*WORK REQUEST:*
Go to the line containing "in trip 92." in the records below and print it and every following line exactly, on through the line containing "- Each reuse", then stop.

--- START ---

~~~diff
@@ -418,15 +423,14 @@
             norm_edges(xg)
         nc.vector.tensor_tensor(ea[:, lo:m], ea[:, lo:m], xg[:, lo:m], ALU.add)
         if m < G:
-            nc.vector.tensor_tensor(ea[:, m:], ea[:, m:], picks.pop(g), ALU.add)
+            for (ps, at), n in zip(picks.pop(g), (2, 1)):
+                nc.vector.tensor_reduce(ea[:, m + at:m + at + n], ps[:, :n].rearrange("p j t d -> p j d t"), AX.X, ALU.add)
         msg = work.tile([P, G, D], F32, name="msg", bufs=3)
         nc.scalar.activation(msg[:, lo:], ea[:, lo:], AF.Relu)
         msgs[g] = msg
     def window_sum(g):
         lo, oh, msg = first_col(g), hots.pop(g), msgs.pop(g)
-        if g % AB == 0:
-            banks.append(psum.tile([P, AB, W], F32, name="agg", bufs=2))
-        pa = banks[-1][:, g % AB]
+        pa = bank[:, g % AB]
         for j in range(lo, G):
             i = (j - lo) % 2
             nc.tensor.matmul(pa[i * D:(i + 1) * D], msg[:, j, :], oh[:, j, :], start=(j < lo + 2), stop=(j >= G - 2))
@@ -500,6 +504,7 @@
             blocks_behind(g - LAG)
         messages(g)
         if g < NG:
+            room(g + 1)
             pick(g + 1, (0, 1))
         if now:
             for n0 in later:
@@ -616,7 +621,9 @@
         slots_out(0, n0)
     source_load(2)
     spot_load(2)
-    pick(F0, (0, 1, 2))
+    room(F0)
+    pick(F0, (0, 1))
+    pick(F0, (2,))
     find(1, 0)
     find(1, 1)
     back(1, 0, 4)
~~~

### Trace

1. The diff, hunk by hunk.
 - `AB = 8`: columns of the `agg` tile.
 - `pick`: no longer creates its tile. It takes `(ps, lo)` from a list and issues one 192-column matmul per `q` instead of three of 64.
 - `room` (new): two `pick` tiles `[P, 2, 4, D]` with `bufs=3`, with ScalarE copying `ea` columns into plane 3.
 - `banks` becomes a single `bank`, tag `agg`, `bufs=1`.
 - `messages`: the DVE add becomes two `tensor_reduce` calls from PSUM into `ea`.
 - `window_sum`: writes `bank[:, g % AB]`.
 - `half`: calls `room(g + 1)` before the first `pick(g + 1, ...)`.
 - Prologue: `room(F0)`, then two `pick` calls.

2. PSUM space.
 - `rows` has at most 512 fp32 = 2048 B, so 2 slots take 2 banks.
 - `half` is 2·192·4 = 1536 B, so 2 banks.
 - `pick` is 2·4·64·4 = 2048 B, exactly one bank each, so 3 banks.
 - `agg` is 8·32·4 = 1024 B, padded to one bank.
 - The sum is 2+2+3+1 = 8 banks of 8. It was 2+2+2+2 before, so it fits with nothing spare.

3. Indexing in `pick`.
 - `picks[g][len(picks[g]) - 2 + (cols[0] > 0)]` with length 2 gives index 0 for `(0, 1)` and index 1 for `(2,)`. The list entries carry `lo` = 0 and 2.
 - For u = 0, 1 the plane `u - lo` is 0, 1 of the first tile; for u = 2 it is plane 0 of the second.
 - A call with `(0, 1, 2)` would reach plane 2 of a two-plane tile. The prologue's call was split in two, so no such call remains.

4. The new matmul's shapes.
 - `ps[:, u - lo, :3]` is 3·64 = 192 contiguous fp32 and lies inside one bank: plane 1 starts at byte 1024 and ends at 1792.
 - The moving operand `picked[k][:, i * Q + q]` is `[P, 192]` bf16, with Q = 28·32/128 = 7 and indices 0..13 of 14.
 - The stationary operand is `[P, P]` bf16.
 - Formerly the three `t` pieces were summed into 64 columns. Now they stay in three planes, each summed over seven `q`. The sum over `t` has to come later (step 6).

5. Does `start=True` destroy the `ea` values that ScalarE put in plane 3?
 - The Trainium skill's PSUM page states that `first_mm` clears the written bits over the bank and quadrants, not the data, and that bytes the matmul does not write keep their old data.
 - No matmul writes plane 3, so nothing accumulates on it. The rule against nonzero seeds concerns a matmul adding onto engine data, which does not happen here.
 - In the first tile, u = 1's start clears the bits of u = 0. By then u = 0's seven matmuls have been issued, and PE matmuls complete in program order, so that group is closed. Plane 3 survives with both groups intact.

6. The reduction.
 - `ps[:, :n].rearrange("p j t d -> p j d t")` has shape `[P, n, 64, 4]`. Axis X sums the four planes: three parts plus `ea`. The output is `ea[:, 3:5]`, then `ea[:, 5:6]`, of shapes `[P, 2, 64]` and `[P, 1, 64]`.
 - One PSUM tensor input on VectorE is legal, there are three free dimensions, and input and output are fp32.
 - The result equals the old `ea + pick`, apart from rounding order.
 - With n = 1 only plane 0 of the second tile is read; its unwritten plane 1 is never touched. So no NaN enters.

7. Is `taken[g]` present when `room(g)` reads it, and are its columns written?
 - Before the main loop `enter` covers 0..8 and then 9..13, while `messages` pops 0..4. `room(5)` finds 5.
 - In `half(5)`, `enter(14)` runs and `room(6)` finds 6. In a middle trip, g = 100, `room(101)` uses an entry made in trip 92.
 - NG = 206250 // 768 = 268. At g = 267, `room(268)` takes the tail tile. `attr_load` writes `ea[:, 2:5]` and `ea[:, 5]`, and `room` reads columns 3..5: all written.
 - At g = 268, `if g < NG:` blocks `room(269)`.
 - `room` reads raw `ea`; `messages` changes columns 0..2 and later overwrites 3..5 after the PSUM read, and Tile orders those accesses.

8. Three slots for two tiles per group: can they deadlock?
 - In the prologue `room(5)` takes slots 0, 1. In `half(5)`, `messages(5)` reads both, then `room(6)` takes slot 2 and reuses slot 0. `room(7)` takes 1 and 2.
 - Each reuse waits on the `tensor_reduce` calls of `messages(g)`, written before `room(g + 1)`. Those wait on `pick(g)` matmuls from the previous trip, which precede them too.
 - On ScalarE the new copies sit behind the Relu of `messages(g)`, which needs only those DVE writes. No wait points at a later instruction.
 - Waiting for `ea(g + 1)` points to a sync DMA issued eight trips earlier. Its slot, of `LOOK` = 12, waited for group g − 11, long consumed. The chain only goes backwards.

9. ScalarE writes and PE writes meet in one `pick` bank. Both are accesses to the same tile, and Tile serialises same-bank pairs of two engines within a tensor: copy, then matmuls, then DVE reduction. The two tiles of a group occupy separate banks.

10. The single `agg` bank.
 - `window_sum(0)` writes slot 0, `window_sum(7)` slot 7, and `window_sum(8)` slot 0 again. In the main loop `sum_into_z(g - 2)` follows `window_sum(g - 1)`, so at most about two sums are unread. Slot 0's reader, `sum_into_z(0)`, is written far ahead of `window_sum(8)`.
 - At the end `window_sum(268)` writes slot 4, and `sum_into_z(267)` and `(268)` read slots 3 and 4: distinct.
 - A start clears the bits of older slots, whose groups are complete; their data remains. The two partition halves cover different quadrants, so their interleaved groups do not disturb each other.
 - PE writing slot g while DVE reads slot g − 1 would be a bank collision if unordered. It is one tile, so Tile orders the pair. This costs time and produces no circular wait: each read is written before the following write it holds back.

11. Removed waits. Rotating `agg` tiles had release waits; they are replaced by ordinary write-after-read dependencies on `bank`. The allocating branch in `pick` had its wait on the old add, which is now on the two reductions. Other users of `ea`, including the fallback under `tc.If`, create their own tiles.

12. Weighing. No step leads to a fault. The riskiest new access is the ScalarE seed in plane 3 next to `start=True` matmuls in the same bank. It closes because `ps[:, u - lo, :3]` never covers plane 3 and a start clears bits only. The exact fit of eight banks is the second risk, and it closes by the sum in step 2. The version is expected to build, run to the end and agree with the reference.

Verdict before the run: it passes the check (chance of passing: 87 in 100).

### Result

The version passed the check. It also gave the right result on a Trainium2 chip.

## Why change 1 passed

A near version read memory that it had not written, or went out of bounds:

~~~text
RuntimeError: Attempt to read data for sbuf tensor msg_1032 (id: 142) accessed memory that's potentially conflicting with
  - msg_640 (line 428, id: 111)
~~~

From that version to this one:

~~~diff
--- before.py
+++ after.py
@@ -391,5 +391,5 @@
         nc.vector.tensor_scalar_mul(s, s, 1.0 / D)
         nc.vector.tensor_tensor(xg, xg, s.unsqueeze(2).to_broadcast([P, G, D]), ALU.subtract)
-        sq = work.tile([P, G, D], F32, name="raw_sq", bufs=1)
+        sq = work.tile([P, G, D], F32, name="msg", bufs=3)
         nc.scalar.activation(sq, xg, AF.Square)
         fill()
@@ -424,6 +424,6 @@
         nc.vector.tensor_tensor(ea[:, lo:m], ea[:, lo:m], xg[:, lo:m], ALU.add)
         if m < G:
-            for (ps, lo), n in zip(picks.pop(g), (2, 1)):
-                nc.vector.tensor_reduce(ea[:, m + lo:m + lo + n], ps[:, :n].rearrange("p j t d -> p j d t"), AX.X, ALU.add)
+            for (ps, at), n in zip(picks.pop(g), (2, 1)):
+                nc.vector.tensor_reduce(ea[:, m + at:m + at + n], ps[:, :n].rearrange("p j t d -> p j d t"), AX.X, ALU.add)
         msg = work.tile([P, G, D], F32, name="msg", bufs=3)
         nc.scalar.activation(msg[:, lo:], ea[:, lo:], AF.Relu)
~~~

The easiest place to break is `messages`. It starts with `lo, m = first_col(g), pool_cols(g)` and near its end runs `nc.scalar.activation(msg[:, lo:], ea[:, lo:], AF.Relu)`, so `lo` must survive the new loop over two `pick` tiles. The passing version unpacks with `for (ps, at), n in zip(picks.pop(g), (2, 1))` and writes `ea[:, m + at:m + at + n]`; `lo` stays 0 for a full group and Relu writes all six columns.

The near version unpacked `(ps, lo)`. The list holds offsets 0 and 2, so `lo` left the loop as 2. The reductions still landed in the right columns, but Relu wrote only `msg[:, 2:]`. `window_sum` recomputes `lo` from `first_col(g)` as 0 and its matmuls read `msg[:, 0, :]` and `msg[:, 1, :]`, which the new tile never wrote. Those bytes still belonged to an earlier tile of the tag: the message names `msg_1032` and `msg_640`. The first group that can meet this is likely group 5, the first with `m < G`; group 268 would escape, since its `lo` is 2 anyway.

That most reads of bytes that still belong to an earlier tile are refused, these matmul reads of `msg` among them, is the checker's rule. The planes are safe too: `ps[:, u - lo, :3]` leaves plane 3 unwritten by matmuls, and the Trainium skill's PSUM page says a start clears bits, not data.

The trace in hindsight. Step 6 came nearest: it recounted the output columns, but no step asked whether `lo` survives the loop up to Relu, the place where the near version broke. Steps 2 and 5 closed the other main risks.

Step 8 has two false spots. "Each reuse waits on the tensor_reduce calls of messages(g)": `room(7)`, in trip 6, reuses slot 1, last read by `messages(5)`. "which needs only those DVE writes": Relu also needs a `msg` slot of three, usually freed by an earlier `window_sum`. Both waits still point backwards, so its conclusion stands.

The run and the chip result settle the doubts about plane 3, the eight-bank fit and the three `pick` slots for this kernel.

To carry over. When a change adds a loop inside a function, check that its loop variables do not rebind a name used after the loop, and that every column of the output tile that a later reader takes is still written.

--- END ---

*ANSWER BOX:*
 - In `half(5)`, `enter(14)` runs and `room(6)` finds 6. In a middle trip, g = 100, `room(101)` uses an entry made in trip 92.
 - NG = 206250 // 768 = 268. At g = 267, `room(268)` takes the tail tile. `attr_load` writes `ea[:, 2:5]` and `ea[:, 5]`, and `room` reads columns 3..5: all written.
 - At g = 268, `if g < NG:` blocks `room(269)`.
 - `room` reads raw `ea`; `messages` changes columns 0..2 and later overwrites 3..5 after the PSUM read, and Tile orders those accesses.

8. Three slots for two tiles per group: can they deadlock?
 - In the prologue `room(5)` takes slots 0, 1. In `half(5)`, `messages(5)` reads both, then `room(6)` takes slot 2 and reuses slot 0. `room(7)` takes 1 and 2.
 - Each reuse waits on the `tensor_reduce` calls of `messages(g)`, written before `room(g + 1)`. Those wait on `pick(g)` matmuls from the previous trip, which precede them too.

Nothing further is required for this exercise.